Battye, Cyril

Battye, Cyril         1916 March 17th             Netheravon

Airman’s Fatal Accident

A young officer in the Royal Flying Corps, Lieutenant C W Battye, was killed at Netheravon on Monday, apparently as the result of trouble with the engine of the aeroplane in which he was flying.

An inquest was held on Tuesday at the Military Hospital, Fargo Camp, on Tuesday, by the Coroner for South Wilts, Mr F H Trethowan.

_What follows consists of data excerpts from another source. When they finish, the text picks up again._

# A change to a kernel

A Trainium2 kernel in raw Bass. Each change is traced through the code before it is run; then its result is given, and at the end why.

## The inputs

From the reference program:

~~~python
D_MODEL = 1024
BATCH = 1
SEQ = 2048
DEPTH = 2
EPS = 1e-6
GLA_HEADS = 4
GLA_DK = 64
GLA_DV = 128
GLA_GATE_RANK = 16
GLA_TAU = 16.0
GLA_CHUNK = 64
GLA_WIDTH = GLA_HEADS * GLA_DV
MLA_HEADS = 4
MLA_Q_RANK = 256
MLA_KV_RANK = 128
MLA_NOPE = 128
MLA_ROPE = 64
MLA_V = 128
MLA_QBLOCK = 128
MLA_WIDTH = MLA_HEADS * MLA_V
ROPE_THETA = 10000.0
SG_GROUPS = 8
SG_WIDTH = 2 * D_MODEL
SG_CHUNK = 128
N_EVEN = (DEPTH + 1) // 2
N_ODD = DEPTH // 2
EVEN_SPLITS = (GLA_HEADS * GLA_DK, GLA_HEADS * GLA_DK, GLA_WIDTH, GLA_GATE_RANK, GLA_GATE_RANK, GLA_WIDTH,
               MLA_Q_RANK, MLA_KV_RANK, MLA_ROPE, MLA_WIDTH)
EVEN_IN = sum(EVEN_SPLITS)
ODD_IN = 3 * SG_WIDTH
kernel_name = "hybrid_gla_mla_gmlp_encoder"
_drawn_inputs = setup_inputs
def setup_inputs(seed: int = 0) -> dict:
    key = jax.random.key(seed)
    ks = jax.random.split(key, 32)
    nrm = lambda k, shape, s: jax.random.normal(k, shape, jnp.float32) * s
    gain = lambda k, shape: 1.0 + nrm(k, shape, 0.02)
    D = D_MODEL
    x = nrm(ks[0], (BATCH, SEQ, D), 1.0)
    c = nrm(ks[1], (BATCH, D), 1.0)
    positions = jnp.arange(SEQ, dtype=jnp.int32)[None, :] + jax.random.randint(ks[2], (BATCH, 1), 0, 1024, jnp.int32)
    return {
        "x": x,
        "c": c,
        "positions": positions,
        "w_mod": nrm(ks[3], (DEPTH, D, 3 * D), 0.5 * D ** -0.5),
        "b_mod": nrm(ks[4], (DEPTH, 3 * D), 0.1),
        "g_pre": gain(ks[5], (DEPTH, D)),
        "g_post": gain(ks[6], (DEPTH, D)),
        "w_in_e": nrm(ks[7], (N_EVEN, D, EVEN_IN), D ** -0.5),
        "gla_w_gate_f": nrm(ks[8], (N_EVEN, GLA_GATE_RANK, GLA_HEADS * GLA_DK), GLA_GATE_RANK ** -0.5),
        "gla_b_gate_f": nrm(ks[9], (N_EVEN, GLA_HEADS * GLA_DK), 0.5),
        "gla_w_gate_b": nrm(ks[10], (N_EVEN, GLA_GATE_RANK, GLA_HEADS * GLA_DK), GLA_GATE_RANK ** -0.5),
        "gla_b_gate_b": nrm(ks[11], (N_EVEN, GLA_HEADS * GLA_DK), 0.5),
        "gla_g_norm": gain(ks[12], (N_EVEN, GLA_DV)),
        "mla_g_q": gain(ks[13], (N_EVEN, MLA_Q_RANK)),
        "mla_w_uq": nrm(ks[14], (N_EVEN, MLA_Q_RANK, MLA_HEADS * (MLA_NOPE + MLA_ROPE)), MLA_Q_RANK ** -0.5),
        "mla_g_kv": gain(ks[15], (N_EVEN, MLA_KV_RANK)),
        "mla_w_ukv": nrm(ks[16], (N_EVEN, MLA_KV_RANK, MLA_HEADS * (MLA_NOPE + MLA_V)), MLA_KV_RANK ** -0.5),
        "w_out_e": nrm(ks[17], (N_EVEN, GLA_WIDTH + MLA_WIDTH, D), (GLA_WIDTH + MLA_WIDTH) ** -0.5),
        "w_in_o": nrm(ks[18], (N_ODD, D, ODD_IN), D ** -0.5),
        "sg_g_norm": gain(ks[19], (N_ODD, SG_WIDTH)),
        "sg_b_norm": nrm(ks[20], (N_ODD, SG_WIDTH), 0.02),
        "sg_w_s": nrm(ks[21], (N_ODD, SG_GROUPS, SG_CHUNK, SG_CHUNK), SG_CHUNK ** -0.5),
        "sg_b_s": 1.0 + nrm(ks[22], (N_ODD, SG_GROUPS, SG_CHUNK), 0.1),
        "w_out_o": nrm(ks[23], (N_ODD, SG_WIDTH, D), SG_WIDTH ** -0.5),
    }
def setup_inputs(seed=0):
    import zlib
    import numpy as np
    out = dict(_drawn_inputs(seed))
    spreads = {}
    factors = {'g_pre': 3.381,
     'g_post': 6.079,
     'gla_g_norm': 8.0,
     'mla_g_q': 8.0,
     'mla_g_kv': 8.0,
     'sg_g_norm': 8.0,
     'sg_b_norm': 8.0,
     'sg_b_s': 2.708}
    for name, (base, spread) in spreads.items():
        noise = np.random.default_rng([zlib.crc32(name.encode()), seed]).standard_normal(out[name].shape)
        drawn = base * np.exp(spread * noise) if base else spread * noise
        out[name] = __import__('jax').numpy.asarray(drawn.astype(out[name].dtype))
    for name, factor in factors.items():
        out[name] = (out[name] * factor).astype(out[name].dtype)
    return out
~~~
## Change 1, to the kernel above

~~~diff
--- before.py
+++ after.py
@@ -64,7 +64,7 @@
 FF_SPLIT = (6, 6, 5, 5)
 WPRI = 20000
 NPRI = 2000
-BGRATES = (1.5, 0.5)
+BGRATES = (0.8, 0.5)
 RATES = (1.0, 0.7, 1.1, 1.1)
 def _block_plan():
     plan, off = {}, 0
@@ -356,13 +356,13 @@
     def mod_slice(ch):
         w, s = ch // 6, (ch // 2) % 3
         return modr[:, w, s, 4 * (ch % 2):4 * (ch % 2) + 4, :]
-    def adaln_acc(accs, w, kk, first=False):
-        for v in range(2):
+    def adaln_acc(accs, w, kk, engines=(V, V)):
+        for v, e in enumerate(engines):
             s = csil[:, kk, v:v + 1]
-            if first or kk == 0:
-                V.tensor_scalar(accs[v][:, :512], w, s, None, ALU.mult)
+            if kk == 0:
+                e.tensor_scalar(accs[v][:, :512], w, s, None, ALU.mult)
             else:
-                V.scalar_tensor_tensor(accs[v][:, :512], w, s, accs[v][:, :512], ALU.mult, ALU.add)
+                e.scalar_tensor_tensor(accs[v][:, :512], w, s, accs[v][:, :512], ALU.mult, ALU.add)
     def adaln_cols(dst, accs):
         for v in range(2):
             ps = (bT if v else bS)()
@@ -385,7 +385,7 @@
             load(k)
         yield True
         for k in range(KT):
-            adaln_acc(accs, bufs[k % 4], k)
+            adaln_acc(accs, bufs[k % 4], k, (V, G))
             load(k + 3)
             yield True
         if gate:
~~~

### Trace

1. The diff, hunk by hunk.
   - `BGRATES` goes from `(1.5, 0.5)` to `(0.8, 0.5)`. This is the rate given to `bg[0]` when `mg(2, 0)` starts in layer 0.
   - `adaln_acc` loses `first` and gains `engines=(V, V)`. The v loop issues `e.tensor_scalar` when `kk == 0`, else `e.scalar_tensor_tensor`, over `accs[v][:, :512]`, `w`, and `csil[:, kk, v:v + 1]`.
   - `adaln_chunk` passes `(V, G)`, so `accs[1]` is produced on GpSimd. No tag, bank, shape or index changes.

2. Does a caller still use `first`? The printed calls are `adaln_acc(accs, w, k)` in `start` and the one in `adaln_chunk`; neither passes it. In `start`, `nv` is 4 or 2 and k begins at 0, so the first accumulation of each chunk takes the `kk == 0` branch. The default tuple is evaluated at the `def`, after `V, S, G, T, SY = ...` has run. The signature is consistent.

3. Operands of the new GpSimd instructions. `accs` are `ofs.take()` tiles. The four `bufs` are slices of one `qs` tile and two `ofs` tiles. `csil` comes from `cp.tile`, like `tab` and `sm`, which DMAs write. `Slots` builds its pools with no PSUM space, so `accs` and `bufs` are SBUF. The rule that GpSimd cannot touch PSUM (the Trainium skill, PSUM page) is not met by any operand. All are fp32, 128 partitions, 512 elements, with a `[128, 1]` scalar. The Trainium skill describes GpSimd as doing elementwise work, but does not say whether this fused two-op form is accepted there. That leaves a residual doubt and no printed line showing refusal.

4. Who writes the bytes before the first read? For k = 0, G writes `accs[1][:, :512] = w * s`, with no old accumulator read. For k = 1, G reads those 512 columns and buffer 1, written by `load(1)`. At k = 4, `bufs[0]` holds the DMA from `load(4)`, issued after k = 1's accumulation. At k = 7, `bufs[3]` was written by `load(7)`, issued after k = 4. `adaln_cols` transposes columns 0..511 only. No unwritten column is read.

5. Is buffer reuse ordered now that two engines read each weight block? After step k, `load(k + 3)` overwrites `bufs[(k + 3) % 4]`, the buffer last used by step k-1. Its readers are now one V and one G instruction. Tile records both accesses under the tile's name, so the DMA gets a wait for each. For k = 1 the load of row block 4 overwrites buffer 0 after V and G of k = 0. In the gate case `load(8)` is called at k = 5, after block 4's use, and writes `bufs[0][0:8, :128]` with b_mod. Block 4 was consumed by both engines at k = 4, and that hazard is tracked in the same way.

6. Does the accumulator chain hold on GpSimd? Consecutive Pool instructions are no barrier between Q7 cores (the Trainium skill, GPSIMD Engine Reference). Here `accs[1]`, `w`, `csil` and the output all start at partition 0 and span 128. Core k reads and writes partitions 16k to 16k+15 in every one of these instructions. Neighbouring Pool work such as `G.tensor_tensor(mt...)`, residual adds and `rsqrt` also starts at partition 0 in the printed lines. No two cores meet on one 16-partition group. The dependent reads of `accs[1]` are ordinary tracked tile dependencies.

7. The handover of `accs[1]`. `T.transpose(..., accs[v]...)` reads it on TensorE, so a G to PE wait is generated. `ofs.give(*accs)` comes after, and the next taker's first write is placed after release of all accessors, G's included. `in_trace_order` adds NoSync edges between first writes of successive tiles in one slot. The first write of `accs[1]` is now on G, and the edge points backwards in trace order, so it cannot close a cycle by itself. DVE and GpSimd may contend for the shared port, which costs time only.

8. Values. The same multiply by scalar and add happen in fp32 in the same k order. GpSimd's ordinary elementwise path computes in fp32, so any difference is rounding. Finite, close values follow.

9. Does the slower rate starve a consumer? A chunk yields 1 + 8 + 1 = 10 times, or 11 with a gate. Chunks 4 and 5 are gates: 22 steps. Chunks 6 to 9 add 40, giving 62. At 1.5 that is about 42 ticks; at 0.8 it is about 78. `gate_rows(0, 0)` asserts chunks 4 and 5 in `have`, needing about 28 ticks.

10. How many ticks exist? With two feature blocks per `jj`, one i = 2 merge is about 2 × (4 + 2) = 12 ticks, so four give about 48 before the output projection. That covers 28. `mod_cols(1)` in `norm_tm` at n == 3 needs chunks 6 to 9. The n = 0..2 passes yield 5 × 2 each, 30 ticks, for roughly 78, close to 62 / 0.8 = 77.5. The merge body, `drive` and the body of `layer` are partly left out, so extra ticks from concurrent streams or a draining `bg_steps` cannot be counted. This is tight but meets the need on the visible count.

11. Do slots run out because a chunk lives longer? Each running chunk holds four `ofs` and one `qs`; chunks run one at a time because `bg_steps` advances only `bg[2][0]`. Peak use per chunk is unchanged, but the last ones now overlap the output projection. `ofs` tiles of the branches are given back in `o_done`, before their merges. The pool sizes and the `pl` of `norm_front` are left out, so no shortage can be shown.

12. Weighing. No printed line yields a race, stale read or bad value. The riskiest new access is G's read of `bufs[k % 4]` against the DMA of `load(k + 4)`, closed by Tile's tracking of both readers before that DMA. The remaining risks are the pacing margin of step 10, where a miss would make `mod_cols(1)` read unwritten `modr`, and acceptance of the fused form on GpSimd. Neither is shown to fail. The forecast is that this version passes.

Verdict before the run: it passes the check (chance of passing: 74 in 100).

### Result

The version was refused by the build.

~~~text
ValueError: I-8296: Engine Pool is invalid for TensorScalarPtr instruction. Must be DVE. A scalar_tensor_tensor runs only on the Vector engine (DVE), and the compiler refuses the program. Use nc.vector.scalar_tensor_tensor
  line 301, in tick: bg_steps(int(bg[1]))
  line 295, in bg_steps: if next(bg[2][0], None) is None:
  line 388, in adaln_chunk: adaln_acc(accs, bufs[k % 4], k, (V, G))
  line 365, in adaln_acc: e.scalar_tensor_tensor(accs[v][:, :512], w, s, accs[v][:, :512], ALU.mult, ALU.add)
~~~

Lieut John Wesley Honey, of the RAMC, stationed at Fargo Military Hospital, said he had superficially examined the body of the officer, and he detailed the principal injuries, which consisted of a number of broken bones. He said it was impossible to say what was the extent of the internal injuries, but those he had described were sufficient to cause death from shock, with the corresponding internal injuries which there must be.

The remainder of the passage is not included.